[Python-Dev] PEP 288: Generator Attributes

Guido van Rossum guido@python.org
Fri, 22 Nov 2002 07:06:55 -0500

> On Friday, Nov 22, 2002, at 09:46 Europe/Amsterdam, Raymond Hettinger 
> wrote:
> > def outputCaps(logfile):
> >     while True:
> >         line = __self__.data
> >         logfile.write(line.upper)
> >         yield None
> > outputCaps.data = ""      # optional attribute initialization
> >
> > g = outputCaps(open('logfil.txt','w'))
> > for line in open('myfile.txt'):
> >     g.data = line
> >     g.next()

> I don't like it, there's "Magic! Magic!" written all over it. 
> Generators have always given me that feeling (you start reading them as 
> a function, then 20 lines down you meet a "yield" and suddenly realize 
> you have to start reading at the top again, keeping in mind that this 
> is a persistent stack frame), but with the __self__ plus the fact that 
> you local variables may not be what they appear to be makes it hairy. 
> You basically cannot understand the code without knowing the code of 
> the caller.
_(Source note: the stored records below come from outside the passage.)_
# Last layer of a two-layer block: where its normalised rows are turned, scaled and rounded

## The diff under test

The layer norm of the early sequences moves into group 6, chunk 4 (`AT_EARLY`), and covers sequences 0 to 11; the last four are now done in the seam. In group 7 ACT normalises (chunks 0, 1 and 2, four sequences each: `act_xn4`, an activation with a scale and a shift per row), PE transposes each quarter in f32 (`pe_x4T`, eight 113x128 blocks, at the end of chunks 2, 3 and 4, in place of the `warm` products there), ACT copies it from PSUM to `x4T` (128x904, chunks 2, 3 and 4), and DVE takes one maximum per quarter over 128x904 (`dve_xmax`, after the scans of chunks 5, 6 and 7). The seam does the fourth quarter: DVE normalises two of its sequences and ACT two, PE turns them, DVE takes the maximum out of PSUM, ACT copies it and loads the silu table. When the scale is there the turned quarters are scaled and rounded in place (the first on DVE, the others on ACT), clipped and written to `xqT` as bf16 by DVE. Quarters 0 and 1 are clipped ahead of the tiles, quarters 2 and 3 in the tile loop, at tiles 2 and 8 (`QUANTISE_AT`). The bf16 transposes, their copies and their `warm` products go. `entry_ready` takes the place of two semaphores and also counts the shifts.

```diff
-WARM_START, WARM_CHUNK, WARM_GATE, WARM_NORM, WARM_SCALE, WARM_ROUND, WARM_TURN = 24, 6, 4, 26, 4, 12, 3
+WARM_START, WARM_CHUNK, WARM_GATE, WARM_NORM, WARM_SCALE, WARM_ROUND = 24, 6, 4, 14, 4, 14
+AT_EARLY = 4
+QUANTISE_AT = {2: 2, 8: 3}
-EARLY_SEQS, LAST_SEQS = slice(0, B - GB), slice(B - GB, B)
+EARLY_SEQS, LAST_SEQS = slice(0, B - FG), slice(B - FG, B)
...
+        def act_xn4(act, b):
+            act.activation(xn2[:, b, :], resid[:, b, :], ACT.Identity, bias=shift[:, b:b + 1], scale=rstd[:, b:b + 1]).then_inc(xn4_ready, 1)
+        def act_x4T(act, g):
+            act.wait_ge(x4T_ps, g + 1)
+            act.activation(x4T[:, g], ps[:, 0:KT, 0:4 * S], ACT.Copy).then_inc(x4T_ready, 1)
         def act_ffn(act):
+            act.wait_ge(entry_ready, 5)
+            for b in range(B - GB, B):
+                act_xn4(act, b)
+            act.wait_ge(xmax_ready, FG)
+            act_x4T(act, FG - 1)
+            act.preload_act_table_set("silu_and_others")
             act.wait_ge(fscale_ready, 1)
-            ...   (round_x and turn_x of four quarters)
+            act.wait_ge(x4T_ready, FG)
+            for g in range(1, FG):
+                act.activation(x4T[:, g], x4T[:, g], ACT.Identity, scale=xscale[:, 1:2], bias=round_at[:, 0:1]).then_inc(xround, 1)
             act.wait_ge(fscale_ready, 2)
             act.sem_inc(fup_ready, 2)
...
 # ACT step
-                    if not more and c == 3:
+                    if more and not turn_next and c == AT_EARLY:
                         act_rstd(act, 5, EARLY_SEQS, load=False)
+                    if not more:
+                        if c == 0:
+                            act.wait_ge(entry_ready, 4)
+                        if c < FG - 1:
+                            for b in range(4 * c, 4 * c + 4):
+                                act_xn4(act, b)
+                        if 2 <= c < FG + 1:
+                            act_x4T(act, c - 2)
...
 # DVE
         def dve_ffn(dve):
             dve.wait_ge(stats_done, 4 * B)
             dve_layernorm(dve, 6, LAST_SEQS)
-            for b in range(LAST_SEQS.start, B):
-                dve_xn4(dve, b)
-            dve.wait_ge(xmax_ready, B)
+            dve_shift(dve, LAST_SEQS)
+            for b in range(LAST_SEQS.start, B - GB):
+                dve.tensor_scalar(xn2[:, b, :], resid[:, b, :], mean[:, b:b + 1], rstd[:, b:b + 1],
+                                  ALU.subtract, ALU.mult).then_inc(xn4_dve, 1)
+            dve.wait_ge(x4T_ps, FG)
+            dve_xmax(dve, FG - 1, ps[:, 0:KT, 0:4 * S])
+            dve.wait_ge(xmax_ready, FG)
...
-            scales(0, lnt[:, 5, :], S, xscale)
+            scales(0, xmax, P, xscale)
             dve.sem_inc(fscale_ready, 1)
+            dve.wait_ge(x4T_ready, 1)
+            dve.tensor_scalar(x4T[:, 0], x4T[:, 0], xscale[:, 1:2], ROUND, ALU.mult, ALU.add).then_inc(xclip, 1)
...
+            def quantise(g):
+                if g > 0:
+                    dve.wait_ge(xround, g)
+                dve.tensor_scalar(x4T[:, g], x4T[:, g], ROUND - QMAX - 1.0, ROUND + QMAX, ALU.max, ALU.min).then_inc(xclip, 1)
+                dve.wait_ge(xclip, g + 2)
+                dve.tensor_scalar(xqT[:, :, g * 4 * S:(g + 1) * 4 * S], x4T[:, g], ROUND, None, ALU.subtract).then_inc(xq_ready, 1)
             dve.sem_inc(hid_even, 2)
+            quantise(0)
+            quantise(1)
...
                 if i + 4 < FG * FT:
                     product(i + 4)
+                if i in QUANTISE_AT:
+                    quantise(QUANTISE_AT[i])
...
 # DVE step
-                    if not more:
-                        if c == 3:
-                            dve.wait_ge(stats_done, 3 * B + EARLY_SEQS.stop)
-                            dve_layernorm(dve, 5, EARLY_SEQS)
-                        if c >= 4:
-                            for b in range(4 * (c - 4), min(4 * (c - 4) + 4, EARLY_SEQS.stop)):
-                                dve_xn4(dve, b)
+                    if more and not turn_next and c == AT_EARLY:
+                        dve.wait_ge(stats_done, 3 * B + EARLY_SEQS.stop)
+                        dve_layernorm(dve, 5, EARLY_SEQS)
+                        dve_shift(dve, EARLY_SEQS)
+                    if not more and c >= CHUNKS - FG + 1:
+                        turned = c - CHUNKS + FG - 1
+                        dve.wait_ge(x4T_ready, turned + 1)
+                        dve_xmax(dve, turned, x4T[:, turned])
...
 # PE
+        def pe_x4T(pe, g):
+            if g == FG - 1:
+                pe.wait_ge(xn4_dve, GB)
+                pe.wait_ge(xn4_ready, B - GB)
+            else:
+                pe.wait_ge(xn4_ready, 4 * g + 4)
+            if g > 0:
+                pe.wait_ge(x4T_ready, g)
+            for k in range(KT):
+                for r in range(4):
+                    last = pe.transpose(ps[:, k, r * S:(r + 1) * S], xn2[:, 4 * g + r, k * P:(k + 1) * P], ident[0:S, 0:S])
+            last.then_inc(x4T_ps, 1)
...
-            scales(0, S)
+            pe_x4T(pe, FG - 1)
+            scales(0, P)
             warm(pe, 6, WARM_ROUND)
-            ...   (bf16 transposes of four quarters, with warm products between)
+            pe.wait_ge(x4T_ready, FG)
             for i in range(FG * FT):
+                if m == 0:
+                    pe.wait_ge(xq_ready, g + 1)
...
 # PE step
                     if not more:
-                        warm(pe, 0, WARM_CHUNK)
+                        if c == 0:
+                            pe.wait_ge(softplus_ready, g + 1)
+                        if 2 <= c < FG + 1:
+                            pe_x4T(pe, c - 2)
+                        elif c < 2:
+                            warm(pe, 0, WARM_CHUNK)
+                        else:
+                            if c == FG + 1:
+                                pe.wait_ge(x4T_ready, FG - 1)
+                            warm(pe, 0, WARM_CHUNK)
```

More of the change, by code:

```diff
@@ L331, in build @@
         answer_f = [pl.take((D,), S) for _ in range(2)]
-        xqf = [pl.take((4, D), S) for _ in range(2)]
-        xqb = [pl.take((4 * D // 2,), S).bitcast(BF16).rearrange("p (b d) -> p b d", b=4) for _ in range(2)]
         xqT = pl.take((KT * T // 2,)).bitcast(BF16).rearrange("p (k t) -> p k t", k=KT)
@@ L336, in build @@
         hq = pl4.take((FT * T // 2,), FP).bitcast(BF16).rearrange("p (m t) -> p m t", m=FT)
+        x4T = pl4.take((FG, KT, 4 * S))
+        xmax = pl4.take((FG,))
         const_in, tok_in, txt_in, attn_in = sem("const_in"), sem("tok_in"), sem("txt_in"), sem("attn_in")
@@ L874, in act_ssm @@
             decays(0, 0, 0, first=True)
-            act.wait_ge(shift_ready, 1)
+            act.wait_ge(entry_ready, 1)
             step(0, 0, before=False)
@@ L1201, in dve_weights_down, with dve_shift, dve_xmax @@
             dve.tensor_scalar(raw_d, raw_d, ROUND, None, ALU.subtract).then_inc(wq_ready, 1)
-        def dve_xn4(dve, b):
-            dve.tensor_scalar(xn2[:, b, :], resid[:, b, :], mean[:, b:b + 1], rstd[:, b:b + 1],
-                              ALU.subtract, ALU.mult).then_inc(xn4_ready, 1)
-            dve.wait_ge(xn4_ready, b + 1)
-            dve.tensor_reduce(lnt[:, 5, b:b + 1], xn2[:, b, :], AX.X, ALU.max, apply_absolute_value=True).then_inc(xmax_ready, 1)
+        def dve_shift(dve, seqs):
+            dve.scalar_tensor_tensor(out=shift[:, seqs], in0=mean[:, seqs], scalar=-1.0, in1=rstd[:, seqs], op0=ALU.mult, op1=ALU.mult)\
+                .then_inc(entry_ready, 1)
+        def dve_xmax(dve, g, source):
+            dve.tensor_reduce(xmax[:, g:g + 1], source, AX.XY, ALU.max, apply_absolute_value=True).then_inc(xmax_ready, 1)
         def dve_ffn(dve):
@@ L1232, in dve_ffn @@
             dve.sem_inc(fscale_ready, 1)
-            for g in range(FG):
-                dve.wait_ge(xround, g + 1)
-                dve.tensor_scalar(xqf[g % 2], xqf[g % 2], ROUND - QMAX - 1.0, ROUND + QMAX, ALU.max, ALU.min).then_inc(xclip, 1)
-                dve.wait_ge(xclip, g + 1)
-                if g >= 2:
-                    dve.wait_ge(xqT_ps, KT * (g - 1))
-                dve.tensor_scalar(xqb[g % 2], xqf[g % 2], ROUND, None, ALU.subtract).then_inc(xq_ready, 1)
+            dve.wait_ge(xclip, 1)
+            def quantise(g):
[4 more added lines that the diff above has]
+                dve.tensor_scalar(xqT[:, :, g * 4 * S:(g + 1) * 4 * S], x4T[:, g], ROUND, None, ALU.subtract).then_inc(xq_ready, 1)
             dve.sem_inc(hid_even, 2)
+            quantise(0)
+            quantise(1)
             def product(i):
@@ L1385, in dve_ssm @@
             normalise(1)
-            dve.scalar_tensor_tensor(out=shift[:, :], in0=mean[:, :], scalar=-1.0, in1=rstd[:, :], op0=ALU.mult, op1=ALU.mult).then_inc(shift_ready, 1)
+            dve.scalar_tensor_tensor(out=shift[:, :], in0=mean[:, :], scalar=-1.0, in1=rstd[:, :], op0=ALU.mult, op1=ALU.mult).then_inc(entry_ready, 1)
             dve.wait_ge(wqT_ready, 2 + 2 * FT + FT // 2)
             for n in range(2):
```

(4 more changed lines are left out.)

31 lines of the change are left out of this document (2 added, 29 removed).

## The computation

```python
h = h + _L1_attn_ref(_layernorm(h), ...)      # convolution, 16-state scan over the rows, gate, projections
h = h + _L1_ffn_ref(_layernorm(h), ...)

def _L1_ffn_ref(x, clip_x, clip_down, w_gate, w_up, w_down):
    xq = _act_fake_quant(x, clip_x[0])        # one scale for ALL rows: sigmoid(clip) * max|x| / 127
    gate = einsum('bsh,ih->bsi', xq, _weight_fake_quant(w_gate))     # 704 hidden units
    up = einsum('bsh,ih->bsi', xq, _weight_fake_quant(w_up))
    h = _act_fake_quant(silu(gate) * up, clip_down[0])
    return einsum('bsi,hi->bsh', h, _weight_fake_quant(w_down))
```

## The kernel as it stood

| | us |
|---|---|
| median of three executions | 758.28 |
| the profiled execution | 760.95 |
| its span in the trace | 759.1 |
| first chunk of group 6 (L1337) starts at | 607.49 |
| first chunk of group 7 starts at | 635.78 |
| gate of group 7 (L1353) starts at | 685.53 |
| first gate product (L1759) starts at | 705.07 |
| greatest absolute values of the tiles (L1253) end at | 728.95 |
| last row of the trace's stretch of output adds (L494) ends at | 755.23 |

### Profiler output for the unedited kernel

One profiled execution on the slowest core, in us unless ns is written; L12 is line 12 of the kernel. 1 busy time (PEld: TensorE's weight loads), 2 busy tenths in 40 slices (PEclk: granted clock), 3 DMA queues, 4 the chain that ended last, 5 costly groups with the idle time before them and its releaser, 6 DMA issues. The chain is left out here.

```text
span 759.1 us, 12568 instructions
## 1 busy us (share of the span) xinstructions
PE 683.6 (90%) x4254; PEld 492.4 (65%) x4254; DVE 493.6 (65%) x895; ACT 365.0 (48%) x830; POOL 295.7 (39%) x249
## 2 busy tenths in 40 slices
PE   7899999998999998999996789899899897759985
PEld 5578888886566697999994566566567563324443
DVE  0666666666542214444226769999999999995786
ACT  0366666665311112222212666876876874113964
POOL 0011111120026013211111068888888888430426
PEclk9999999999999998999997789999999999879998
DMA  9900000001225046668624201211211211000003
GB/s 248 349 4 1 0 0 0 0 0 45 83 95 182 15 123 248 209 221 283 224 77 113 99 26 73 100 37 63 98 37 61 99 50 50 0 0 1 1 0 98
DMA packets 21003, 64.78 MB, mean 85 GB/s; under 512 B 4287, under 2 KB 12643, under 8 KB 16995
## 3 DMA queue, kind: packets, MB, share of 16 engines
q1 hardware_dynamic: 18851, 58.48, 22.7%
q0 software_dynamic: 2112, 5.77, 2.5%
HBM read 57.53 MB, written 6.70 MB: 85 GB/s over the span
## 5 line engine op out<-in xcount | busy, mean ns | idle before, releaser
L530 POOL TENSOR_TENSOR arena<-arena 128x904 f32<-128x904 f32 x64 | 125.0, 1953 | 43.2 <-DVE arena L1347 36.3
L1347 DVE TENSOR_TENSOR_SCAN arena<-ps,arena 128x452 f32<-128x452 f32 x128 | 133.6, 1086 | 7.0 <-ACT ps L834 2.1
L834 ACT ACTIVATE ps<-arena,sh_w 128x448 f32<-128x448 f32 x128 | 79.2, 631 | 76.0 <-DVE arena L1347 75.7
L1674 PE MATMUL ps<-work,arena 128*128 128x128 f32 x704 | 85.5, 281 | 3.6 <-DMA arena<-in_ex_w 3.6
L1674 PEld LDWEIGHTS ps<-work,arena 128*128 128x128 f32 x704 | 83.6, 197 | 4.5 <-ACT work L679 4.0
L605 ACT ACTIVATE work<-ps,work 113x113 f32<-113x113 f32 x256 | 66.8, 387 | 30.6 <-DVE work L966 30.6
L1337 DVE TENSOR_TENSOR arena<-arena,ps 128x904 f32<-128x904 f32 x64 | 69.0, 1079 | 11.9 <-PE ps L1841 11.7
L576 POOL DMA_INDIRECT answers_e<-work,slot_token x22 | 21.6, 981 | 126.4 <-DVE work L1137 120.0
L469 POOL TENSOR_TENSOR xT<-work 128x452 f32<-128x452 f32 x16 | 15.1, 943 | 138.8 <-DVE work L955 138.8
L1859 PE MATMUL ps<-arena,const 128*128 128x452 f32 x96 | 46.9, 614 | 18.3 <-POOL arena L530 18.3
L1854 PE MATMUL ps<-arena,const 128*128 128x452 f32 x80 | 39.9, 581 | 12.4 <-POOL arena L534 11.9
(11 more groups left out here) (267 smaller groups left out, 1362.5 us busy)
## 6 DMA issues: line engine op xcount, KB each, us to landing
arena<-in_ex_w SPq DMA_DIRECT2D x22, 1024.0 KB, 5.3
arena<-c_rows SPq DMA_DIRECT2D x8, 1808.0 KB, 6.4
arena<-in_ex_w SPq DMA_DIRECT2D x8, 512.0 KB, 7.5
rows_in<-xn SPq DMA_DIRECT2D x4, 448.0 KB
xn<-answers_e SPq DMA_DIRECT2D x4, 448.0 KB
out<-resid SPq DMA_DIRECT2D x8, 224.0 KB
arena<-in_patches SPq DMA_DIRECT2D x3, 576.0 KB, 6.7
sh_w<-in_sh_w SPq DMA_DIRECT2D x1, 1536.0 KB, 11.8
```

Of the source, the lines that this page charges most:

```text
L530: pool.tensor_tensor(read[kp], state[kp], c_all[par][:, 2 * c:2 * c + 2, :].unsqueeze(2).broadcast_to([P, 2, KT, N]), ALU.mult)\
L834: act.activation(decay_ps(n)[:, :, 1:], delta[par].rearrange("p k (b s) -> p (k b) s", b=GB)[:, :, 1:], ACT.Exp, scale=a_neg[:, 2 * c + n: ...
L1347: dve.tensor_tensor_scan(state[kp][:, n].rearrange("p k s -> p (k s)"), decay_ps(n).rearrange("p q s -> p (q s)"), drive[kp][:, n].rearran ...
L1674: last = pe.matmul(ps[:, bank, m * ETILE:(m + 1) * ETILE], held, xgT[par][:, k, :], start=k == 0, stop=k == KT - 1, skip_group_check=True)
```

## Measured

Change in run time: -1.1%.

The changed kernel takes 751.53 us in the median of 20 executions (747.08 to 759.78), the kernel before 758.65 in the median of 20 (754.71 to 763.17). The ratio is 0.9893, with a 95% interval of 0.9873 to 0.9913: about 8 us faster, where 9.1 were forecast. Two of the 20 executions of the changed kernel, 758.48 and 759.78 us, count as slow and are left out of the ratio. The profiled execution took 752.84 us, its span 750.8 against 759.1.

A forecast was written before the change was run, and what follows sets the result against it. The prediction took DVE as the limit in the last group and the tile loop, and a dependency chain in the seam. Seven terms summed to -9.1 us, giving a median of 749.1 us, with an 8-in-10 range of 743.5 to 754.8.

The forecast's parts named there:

There's also absolutely no way to get encapsulation. So 
> count me in for a -1.

Ditto here.  The PEP is way too thin on rationale.  It has some
examples but doesn't explain why this is better than what you woul ddo
in current Python.  Since passing a simple objects as an extra
argument to the generator is all that's needed to pass extra values
into a generator between next() calls, I don't see the advantage.  And
__self__ is butt-ugly.

> Generators have to me always felt more "class-instance-like" than 
> "function-like", and I guess this just goes to show it.